Since https://github.com/prometheus/client_model/issues/61 is solved, I would love to take this issue. If ok, you can assign to me @beorn7 @carrieedwards
Thank you @fatsheep9146 . I have assigned this issue to you. Feel free to discuss selection heuristics on Slack, if you need inspiration beyond what has been discussed above.
Before I support exemplars in pure native histogram in client golang, should we release the client_model with a new tag v0.6.0 then update the dependency in client golang to use the new client model? @beorn7
True. I'll add the new tag ASAP (hopefully later today).
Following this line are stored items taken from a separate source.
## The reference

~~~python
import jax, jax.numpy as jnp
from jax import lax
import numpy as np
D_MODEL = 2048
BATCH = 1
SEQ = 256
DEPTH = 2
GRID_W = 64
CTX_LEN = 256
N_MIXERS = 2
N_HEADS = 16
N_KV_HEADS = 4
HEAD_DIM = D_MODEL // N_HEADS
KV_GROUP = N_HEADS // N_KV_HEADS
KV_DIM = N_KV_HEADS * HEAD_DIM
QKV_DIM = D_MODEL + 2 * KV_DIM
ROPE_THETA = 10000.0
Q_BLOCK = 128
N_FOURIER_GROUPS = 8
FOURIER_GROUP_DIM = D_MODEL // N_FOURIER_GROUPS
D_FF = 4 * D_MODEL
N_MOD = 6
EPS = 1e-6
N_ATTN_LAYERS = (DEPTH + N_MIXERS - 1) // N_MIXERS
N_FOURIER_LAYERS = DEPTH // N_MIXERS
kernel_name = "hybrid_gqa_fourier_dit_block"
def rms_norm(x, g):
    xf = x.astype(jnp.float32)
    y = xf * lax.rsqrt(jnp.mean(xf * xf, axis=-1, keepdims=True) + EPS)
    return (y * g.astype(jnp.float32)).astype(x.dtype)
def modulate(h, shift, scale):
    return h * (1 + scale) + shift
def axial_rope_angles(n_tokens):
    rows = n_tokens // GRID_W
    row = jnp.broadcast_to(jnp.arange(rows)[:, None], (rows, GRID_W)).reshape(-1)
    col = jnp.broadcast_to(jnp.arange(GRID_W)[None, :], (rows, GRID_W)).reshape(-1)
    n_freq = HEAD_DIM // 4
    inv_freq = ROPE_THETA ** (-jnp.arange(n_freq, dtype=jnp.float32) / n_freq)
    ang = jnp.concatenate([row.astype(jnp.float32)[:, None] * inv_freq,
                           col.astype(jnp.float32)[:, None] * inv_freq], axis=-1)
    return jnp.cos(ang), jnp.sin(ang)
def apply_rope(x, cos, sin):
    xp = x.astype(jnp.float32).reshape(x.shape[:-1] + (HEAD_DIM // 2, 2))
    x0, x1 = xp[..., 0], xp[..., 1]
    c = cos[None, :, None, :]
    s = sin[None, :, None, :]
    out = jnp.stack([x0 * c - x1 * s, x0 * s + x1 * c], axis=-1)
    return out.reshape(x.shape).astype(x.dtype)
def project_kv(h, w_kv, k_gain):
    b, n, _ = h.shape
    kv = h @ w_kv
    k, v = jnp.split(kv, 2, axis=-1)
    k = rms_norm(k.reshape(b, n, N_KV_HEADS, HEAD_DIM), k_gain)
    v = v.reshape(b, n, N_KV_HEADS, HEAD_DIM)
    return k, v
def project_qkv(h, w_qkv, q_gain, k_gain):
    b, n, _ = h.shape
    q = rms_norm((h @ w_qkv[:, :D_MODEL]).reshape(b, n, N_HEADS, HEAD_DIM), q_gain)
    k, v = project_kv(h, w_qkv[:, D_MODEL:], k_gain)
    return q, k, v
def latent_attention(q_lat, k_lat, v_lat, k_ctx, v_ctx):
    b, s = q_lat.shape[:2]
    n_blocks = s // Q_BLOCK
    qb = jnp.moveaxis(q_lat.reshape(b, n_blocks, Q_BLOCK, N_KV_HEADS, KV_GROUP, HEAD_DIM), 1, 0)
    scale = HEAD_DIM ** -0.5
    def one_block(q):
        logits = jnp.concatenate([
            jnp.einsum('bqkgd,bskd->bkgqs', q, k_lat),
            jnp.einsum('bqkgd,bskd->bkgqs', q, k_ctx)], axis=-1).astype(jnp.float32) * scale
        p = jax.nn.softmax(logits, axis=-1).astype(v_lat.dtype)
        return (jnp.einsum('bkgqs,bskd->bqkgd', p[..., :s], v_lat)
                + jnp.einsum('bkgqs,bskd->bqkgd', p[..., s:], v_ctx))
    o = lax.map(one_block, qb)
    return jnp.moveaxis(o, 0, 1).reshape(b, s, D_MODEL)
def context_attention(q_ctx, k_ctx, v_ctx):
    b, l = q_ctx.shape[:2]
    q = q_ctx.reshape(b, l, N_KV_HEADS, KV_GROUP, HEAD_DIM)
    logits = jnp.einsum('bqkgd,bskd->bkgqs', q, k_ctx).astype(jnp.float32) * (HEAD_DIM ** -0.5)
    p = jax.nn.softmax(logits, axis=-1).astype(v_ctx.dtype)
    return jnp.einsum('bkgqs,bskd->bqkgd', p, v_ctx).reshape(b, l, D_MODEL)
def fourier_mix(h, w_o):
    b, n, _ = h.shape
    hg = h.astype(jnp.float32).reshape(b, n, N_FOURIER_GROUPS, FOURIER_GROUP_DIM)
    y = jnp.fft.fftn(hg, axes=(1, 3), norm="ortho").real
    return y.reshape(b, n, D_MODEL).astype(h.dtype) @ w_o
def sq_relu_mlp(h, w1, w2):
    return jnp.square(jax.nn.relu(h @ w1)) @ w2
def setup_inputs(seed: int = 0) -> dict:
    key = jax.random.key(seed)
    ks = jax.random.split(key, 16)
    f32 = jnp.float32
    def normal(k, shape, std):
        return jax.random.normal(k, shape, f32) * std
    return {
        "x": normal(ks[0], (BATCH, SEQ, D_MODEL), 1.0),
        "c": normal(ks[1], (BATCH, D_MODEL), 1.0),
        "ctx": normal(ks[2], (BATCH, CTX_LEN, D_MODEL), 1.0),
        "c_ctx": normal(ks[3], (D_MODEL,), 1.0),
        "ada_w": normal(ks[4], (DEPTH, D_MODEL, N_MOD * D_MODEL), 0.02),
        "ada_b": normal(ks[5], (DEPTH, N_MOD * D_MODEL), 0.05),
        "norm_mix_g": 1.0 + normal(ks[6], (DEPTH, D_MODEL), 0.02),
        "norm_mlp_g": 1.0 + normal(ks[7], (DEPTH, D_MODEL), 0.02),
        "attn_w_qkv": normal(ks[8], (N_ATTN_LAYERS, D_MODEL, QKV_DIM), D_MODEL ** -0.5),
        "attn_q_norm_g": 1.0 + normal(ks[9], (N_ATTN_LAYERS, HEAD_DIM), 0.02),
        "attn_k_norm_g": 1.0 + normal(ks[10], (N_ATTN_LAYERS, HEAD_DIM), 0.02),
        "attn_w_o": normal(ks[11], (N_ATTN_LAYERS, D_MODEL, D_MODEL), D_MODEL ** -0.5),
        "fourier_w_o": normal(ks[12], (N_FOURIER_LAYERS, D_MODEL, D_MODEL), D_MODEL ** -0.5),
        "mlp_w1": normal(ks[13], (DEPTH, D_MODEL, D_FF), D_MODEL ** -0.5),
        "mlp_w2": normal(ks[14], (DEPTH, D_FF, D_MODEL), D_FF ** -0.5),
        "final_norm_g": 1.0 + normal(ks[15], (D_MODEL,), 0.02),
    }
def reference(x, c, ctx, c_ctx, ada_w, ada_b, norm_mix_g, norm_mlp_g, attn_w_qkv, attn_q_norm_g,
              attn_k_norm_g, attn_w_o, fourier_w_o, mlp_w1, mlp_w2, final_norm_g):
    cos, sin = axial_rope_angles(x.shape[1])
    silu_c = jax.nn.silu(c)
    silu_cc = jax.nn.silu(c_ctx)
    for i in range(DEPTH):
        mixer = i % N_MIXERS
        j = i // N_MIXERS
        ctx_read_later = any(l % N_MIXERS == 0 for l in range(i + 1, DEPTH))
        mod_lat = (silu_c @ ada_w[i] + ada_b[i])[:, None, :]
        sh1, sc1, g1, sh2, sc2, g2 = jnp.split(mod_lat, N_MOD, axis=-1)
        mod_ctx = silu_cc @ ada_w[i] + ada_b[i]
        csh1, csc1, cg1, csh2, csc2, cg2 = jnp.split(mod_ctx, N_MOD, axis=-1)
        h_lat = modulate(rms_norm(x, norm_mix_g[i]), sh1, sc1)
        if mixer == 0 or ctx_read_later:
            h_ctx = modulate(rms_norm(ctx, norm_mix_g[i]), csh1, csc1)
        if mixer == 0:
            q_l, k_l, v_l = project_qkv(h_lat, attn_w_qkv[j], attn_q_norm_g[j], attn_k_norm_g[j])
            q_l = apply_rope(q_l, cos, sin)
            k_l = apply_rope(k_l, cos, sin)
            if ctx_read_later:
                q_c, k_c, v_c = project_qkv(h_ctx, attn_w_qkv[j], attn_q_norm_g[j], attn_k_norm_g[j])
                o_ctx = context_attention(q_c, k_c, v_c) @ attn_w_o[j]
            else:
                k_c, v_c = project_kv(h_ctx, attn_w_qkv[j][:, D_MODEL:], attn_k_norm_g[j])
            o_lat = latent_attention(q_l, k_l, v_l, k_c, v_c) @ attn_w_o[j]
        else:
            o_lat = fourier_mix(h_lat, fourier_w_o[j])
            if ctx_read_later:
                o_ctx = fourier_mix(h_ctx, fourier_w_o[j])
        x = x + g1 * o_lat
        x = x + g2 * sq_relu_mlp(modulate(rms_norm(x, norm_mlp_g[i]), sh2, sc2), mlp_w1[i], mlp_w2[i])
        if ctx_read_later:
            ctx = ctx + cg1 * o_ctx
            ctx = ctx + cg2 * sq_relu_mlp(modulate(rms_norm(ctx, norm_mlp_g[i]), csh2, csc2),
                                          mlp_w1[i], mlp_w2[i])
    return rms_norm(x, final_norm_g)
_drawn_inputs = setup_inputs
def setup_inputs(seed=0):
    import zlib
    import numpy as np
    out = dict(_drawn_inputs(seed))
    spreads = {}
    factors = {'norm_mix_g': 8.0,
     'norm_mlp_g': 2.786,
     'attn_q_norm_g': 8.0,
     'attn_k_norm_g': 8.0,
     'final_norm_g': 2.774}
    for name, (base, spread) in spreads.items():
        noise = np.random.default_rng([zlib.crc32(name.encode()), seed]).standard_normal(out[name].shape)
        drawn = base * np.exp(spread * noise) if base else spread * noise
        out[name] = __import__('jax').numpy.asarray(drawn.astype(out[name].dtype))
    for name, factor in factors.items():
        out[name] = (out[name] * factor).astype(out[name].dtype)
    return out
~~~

The dependency in prometheus server should also be updated, I will also do this after the new tag is ready. @beorn7
The tag is in place! https://github.com/prometheus/client_model/releases/tag/v0.6.0
Broad idea for the heuristics:
- Let the user configure a number of exemplars n to expose per histogram (default could be around 10).
- The first n
ObserveWithExemplarcalls create an exemplar that we keep for now. - Whenever an
ObserveWithExemplarcall happens after that, first add the new exemplar to the current set of exemplars, and then delete one according to the following priority list:- The oldest exemplar that is older than a certain threshold (maybe 5m, could also be configurable).
- Find the two exemplars that are closest to each other on an exponential scale. Of those, delete the older one.
- A reset of the histogram should also delete all exemplars (so that we never expose an exemplar that doesn't fall into any of the populated buckets).
This should lead to an even spread of exemplars, while not keeping any individual exemplar for overly long.
"Find the two exemplars that are closest to each other on an exponential scale." How should I understand this sentence? Does it mean that I should first take the logarithm of the values in all exemplars, and compare logarithm of newly added exemplar to all of existing exemplars, found the exemplar which has the closest logarithm with newly added exemplar?
For example, there exists two exemplars which has value 4, 6, the histogram schema is 0, the max count of exemplar is 2. When we add a new exemplar which value is 5, we should compare the diff of logarithm with existing exemplar log2(5) - log2(4) = 0.321 log2(6) - log2(5) = 0.263
So we should drop 6, keep 4, 5. Do I understand this correctly?
@beorn7
Yes, sounds about right.
A naive implementation of this could be quite expensive, though, especially if many exemplars are to be kept around. However, for one I assume the number of exemplars will be generally small (around 10?). Also, you can probably play many tricks, like the following:
- Keep the logarithm of each exemplar around.
- Maintain a list of exemplars sorted by value (so finding the two closest exemplars, it's O(n), not O(n²)).
- Maintain a list of exemplars sorted by time (so it's easy to find the oldest exemplar).